Down the road, the inventory booking would use that and implement all methods, but for now, only the balance check would consult that value and disable the check if the default booking method is "NONE". I think I could easily hack that in in a few hours.

What do you think? Opinions?
Sounds like a useful option to me. 

Hi Eli,
I've implemented it and merged it into default.
Just put "NONE" at the end of your Vanguard accounts and you should be able to assert balance on the parent account, e.g.

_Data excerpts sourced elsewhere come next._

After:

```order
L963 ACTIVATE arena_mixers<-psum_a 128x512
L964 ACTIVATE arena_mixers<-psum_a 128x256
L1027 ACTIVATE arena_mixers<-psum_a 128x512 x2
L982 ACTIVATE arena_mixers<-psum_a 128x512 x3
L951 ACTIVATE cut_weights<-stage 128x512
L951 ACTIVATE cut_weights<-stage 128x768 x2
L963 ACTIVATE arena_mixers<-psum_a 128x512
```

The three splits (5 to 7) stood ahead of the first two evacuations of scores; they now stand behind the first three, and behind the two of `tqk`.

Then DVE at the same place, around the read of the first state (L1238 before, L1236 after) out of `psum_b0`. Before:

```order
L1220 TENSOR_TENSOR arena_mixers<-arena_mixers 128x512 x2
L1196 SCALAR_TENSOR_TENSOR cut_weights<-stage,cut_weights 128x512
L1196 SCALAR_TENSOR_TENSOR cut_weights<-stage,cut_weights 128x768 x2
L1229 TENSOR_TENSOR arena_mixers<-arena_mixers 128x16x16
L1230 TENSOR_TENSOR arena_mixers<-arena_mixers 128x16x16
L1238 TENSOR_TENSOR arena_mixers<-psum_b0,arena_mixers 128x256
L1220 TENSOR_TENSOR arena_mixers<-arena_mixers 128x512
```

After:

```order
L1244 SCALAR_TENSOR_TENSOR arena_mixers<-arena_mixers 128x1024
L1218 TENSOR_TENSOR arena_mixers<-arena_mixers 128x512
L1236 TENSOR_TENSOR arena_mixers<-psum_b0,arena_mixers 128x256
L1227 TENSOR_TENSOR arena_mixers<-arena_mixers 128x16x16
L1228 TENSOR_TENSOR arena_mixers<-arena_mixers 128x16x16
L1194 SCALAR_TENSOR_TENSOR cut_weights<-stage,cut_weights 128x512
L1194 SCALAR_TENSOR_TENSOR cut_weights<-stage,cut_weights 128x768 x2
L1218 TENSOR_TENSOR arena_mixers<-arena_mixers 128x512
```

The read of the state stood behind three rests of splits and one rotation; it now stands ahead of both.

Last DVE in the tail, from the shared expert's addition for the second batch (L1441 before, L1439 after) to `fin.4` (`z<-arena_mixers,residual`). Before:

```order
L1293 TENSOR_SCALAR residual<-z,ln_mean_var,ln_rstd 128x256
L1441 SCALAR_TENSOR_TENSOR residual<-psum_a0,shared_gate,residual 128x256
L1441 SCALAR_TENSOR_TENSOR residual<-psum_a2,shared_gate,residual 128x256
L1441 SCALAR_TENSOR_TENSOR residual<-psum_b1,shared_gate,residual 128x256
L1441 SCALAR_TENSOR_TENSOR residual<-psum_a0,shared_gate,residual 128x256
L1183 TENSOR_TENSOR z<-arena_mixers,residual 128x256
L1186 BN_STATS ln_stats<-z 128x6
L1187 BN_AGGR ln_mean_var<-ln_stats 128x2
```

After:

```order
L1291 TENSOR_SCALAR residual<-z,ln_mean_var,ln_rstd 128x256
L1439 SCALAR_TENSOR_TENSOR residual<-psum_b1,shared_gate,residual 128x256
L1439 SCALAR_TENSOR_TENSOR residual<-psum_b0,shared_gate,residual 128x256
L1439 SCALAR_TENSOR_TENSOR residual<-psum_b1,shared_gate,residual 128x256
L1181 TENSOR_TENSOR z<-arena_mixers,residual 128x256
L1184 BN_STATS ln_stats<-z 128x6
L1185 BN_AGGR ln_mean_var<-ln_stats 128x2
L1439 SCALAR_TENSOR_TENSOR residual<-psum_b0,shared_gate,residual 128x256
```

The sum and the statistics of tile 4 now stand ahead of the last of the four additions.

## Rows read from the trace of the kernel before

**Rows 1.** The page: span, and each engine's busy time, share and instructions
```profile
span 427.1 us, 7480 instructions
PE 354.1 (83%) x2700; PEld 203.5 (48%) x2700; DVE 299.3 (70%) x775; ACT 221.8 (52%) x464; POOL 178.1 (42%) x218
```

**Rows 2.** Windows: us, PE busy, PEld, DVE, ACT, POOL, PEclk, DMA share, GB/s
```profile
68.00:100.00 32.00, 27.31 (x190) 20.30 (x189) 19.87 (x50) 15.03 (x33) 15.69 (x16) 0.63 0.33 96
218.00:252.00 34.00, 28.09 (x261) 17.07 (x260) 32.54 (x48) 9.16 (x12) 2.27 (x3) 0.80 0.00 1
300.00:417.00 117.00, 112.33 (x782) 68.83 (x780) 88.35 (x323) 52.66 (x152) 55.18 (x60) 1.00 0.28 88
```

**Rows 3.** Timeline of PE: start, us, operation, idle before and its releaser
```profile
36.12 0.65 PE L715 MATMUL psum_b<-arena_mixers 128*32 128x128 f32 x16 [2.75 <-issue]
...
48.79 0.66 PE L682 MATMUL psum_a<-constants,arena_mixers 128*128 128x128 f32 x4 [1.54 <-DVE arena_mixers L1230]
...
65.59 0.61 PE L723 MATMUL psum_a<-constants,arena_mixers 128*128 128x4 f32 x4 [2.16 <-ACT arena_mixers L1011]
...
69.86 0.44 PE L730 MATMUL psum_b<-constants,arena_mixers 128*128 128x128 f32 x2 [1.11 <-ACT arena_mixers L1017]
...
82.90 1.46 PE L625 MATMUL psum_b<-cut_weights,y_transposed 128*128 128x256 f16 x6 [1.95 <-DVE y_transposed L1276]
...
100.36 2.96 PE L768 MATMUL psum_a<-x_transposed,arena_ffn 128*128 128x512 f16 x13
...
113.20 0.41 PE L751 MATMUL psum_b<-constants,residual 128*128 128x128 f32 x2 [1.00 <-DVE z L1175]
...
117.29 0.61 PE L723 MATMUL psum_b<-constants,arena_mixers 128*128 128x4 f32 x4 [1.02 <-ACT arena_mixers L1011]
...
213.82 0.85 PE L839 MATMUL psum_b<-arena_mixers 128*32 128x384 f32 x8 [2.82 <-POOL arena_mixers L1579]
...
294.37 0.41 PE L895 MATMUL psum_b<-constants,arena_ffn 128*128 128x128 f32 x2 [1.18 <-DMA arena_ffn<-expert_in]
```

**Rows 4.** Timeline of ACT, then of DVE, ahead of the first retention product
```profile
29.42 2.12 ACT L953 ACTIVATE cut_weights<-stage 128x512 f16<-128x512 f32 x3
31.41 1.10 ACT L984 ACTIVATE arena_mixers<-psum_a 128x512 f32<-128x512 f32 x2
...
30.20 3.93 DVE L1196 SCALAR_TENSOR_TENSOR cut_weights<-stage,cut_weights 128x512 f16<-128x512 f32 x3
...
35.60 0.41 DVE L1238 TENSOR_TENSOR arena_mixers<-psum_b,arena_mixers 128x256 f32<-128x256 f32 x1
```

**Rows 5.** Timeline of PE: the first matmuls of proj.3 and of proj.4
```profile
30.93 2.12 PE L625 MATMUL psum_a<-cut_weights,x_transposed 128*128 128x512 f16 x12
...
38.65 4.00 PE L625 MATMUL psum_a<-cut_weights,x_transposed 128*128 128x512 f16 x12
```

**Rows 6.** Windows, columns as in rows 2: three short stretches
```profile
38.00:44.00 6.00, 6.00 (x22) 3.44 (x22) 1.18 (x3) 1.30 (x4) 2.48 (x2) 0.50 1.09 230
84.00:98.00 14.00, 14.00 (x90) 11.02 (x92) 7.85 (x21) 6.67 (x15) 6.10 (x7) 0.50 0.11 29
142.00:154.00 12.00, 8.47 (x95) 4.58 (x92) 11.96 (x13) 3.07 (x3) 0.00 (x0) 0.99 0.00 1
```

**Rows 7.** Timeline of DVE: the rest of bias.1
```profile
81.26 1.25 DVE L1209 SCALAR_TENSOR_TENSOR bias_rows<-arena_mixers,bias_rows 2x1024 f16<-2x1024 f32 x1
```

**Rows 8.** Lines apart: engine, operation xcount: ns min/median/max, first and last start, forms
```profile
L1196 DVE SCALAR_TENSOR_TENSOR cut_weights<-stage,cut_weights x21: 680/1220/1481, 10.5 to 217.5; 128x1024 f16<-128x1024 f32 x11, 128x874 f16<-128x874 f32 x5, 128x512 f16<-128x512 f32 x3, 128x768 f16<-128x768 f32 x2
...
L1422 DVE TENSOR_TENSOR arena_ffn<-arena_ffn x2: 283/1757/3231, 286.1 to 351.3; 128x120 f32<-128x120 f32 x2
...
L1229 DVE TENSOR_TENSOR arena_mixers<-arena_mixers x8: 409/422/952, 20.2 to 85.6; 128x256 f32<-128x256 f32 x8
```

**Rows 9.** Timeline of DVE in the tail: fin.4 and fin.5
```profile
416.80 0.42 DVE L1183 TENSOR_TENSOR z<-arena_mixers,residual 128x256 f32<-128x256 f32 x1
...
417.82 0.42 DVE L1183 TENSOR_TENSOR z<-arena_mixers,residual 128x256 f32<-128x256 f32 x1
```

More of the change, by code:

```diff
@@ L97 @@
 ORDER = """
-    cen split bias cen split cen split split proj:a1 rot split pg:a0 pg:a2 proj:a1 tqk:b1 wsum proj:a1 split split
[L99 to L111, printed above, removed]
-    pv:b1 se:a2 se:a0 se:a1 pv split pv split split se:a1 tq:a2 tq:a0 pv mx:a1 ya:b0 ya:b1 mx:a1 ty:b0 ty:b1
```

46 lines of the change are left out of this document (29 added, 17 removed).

  2014-11-27 balance Assets:US:Vanguard         2839.1304 VBMPX

should work, it'll sum all the units in the subaccounts, even if you book them like me, to accounts like

  Assets:US:Vanguard:PreTax401k:VBMPX
  Assets:US:Vanguard:Match401k:VBMPX
  Assets:US:Vanguard:AfterTax401k:VBMPX
  Assets:US:Vanguard:Rollover:VBMPX

(Beancount assertions on parent accounts include the balances on all subaccounts. It allows you to do something like that.)